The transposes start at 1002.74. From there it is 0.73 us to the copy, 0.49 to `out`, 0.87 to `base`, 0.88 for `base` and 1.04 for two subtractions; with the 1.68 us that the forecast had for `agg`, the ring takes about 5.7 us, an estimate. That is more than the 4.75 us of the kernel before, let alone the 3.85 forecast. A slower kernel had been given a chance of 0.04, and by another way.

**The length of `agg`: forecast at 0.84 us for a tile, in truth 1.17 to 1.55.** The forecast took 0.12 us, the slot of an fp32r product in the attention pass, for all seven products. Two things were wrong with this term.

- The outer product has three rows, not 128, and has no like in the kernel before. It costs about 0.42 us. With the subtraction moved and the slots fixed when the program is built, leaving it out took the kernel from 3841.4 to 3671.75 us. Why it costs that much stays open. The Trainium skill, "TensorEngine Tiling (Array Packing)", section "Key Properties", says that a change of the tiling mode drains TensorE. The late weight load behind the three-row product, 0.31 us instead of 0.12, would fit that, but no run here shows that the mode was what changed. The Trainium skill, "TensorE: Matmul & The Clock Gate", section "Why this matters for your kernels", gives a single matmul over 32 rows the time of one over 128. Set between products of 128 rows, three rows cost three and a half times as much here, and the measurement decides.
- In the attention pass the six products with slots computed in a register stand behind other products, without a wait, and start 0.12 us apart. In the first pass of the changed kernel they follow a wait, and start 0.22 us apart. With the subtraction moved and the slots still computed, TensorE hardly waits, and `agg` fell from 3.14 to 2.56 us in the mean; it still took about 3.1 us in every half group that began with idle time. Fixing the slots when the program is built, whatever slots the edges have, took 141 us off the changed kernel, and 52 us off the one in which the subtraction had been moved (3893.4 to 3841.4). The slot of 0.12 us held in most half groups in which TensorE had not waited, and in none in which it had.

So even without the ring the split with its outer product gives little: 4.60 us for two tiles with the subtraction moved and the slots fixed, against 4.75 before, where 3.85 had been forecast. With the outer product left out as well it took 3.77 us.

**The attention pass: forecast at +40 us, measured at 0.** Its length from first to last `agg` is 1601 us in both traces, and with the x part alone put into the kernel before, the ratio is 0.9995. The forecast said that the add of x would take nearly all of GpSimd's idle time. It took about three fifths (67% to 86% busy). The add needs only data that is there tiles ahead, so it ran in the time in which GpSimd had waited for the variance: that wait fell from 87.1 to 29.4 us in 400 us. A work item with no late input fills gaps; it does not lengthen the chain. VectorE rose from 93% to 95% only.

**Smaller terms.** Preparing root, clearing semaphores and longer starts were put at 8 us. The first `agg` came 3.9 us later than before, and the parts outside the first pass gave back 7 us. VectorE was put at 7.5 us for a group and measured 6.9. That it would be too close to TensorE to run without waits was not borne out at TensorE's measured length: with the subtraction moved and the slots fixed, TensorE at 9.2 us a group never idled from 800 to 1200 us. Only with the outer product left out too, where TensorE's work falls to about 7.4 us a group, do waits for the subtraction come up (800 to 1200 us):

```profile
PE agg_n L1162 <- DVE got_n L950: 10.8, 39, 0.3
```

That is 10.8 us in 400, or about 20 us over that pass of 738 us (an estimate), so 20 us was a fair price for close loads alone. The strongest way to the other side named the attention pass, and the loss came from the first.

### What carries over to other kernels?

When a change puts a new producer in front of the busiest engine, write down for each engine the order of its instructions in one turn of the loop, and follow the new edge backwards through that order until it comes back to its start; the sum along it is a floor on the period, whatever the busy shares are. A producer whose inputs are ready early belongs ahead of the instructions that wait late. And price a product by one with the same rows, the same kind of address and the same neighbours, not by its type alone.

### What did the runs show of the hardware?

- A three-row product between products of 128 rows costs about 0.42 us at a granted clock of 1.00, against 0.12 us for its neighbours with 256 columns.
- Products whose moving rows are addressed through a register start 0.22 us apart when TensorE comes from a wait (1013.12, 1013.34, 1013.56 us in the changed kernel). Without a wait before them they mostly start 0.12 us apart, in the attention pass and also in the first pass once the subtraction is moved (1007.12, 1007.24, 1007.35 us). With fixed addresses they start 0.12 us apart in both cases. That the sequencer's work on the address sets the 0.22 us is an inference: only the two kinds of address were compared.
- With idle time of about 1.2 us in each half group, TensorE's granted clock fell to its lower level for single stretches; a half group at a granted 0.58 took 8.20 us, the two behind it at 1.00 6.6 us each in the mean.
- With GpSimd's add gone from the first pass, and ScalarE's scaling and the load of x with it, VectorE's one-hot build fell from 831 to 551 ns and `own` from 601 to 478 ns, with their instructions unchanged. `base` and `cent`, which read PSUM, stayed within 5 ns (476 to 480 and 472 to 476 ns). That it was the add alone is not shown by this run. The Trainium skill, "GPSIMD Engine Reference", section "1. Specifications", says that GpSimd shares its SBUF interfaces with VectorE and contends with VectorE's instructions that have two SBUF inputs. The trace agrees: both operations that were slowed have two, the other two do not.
┄┄┄┄┄┄┄┄┄┄
### WHAT YOU HAVE TO DO
Nothing is to be left out; reproduce each record exactly.

### TASK RESULT
The transposes start at 1002.74. From there it is 0.73 us to the copy, 0.49 to `out`, 0.87 to `base`, 0.88 for `base` and 1.04 for two subtractions; with the 1.68 us that the forecast had for `agg`, the ring takes about 5.7 us, an estimate. That is more than the 4.75 us of the kernel before, let alone the 3.85 forecast. A slower kernel had been given a chance of 0.04, and by another way.

**The length of `agg`: forecast at 0.84 us for a tile, in truth 1.17 to 1.55.** The forecast took 0.12 us, the slot of an fp32r product in the attention pass, for all seven products. Two things were wrong with this term.

- The outer product has three rows, not 128, and has no like in the kernel before. It costs about 0.42 us. With the subtraction moved and the slots fixed when the program is built, leaving it out took the kernel from 3841.4 to 3671.75 us. Why it costs that much stays open. The Trainium skill, "TensorEngine Tiling (Array Packing)", section "Key Properties", says that a change of the tiling mode drains TensorE. The late weight load behind the three-row product, 0.31 us instead of 0.12, would fit that, but no run here shows that the mode was what changed. The Trainium skill, "TensorE: Matmul & The Clock Gate", section "Why this matters for your kernels", gives a single matmul over 32 rows the time of one over 128. Set between products of 128 rows, three rows cost three and a half times as much here, and the measurement decides.
- In the attention pass the six products with slots computed in a register stand behind other products, without a wait, and start 0.12 us apart. In the first pass of the changed kernel they follow a wait, and start 0.22 us apart. With the subtraction moved and the slots still computed, TensorE hardly waits, and `agg` fell from 3.14 to 2.56 us in the mean; it still took about 3.1 us in every half group that began with idle time. Fixing the slots when the program is built, whatever slots the edges have, took 141 us off the changed kernel, and 52 us off the one in which the subtraction had been moved (3893.4 to 3841.4). The slot of 0.12 us held in most half groups in which TensorE had not waited, and in none in which it had.

So even without the ring the split with its outer product gives little: 4.60 us for two tiles with the subtraction moved and the slots fixed, against 4.75 before, where 3.85 had been forecast. With the outer product left out as well it took 3.77 us.

**The attention pass: forecast at +40 us, measured at 0.** Its length from first to last `agg` is 1601 us in both traces, and with the x part alone put into the kernel before, the ratio is 0.9995. The forecast said that the add of x would take nearly all of GpSimd's idle time. It took about three fifths (67% to 86% busy). The add needs only data that is there tiles ahead, so it ran in the time in which GpSimd had waited for the variance: that wait fell from 87.1 to 29.4 us in 400 us. A work item with no late input fills gaps; it does not lengthen the chain. VectorE rose from 93% to 95% only.

**Smaller terms.** Preparing root, clearing semaphores and longer starts were put at 8 us. The first `agg` came 3.9 us later than before, and the parts outside the first pass gave back 7 us. VectorE was put at 7.5 us for a group and measured 6.9. That it would be too close to TensorE to run without waits was not borne out at TensorE's measured length: with the subtraction moved and the slots fixed, TensorE at 9.2 us a group never idled from 800 to 1200 us. Only with the outer product left out too, where TensorE's work falls to about 7.4 us a group, do waits for the subtraction come up (800 to 1200 us):

```profile
PE agg_n L1162 <- DVE got_n L950: 10.8, 39, 0.3
```

That is 10.8 us in 400, or about 20 us over that pass of 738 us (an estimate), so 20 us was a fair price for close loads alone. The strongest way to the other side named the attention pass, and the loss came from the first.

### What carries over to other kernels?

When a change puts a new producer in front of the busiest engine, write down for each engine the order of its instructions in one turn of the loop, and follow the new edge backwards through that order until it comes back to its start; the sum along it is a floor on the period, whatever the busy shares are. A producer whose inputs are ready early belongs ahead of the instructions that wait late. And price a product by one with the same rows, the same kind of address and the same neighbours, not by its type alone.

### What did the runs show of the hardware?

- A three-row product between products of 128 rows costs about 0.42 us at a granted clock of 1.00, against 0.12 us for its neighbours with 256 columns.
- Products whose moving rows are addressed through a register start 0.22 us apart when TensorE comes from a wait (1013.12, 1013.34, 1013.56 us in the changed kernel). Without a wait before them they mostly start 0.12 us apart, in the attention pass and also in the first pass once the subtraction is moved (1007.12, 1007.24, 1007.35 us). With fixed addresses they start 0.12 us apart in both cases. That the sequencer's work on the address sets the 0.22 us is an inference: only the two kinds of address were compared.
- With idle time of about 1.2 us in each half group, TensorE's granted clock fell to its lower level for single stretches; a half group at a granted 0.58 took 8.20 us, the two behind it at 1.00 6.6 us each in the mean.
- With GpSimd's add gone from the first pass, and ScalarE's scaling and the load of x with it, VectorE's one-hot build fell from 831 to 551 ns and `own` from 601 to 478 ns, with their instructions unchanged. `base` and `cent`, which read PSUM, stayed within 5 ns (476 to 480 and 472 to 476 ns). That it was the add alone is not shown by this run. The Trainium skill, "GPSIMD Engine Reference", section "1. Specifications", says that GpSimd shares its SBUF interfaces with VectorE and contends with VectorE's instructions that have two SBUF inputs. The trace agrees: both operations that were slowed have two, the other two do not.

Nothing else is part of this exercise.